_REQUIRED ACTION_
Using the records below, filter for lines that contain the string "forms" and copy them out.

_INFORMATION SHOWN_
──────────
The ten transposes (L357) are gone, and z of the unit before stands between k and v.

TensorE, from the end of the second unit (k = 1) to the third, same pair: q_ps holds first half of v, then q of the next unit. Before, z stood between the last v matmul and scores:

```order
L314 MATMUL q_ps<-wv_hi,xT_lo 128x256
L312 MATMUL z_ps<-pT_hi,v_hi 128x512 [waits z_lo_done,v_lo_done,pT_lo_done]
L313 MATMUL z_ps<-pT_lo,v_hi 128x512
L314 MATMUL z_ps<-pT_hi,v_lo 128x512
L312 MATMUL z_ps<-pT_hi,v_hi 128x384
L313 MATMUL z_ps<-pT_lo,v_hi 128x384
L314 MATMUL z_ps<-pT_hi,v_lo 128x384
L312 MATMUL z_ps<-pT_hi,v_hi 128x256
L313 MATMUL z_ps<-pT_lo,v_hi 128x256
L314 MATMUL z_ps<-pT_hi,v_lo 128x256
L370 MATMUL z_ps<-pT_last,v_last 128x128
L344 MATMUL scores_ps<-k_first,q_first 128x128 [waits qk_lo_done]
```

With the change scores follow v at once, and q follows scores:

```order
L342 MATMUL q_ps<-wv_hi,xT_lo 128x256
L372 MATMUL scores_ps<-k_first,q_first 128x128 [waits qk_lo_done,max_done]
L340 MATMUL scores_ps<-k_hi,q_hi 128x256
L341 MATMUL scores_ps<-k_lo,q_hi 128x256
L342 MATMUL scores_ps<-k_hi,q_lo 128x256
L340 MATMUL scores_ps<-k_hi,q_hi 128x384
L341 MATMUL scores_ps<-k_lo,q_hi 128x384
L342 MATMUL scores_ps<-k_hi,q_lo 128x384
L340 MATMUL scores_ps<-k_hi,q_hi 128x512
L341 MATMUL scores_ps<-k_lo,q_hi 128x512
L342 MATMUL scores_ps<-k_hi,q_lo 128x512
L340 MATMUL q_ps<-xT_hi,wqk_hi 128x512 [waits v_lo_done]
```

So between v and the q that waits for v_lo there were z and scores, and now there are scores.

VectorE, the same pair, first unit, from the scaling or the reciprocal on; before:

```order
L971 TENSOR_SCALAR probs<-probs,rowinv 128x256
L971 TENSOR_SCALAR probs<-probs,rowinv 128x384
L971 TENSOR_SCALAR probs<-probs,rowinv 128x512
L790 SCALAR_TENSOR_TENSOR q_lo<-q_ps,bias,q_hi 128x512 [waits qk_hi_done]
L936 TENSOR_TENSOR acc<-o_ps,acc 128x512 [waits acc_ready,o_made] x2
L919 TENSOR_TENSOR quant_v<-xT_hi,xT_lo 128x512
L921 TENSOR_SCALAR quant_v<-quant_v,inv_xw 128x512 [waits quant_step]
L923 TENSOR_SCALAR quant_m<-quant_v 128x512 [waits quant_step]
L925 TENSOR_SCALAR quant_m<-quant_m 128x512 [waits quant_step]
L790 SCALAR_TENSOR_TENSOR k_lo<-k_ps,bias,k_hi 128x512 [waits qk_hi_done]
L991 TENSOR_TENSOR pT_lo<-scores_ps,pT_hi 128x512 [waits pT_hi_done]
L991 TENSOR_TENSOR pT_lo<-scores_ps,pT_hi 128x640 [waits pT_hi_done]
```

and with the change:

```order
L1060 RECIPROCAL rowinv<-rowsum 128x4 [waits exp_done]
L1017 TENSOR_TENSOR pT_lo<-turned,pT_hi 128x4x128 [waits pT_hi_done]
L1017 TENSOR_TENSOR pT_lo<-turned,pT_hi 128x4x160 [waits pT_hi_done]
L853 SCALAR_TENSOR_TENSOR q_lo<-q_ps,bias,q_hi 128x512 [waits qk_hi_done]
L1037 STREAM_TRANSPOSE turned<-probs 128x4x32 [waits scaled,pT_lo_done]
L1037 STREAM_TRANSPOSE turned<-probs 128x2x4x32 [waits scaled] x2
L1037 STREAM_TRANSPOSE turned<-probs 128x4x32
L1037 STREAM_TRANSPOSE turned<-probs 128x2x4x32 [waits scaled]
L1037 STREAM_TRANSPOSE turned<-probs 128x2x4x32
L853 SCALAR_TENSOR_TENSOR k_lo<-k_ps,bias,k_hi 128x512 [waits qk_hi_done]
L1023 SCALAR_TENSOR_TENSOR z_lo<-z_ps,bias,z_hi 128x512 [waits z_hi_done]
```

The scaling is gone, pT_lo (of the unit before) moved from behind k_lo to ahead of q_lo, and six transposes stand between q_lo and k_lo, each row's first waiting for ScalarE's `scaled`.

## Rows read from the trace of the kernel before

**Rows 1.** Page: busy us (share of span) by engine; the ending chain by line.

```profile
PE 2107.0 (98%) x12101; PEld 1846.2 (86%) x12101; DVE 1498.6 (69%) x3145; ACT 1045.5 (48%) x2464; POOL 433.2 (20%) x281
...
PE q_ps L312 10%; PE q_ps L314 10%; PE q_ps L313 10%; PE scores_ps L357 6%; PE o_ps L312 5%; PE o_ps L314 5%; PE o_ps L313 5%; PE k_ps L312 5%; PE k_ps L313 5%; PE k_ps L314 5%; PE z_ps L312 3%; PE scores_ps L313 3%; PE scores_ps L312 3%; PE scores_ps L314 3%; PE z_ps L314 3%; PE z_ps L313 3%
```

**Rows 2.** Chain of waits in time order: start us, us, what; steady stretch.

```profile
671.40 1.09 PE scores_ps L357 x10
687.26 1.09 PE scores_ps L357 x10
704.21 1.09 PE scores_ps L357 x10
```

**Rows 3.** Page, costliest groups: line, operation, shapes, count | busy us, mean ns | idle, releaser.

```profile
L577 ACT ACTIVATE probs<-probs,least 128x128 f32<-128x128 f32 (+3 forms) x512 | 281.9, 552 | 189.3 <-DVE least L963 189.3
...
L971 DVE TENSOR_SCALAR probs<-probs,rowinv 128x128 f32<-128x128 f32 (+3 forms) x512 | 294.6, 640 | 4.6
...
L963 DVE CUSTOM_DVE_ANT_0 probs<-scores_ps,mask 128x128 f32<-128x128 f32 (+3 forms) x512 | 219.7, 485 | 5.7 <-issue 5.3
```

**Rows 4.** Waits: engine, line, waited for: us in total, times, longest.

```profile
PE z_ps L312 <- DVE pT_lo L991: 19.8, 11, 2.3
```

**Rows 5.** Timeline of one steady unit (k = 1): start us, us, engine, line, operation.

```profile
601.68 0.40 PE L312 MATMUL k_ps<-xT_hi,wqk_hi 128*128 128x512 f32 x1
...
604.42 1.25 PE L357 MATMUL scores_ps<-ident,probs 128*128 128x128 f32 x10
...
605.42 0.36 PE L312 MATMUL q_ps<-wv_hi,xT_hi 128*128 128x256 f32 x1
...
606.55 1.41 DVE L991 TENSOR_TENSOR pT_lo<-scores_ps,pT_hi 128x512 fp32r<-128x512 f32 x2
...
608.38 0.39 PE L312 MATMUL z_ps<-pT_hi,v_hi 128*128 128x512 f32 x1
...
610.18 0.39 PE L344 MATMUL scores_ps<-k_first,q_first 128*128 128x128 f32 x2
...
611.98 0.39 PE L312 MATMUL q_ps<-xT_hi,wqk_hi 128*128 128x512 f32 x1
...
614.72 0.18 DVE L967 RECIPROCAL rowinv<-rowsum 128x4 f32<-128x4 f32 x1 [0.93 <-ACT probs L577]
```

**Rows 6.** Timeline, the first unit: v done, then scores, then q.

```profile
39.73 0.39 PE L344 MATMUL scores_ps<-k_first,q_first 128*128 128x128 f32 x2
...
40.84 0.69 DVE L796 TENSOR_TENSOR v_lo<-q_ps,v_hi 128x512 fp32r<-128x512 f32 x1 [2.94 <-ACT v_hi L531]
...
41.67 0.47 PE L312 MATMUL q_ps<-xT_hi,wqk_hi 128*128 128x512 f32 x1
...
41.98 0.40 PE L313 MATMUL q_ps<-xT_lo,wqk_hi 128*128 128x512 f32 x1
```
──────────
_SOLUTION TO THIS EXERCISE_
L577 ACT ACTIVATE probs<-probs,least 128x128 f32<-128x128 f32 (+3 forms) x512 | 281.9, 552 | 189.3 <-DVE least L963 189.3
L971 DVE TENSOR_SCALAR probs<-probs,rowinv 128x128 f32<-128x128 f32 (+3 forms) x512 | 294.6, 640 | 4.6
L963 DVE CUSTOM_DVE_ANT_0 probs<-scores_ps,mask 128x128 f32<-128x128 f32 (+3 forms) x512 | 219.7, 485 | 5.7 <-issue 5.3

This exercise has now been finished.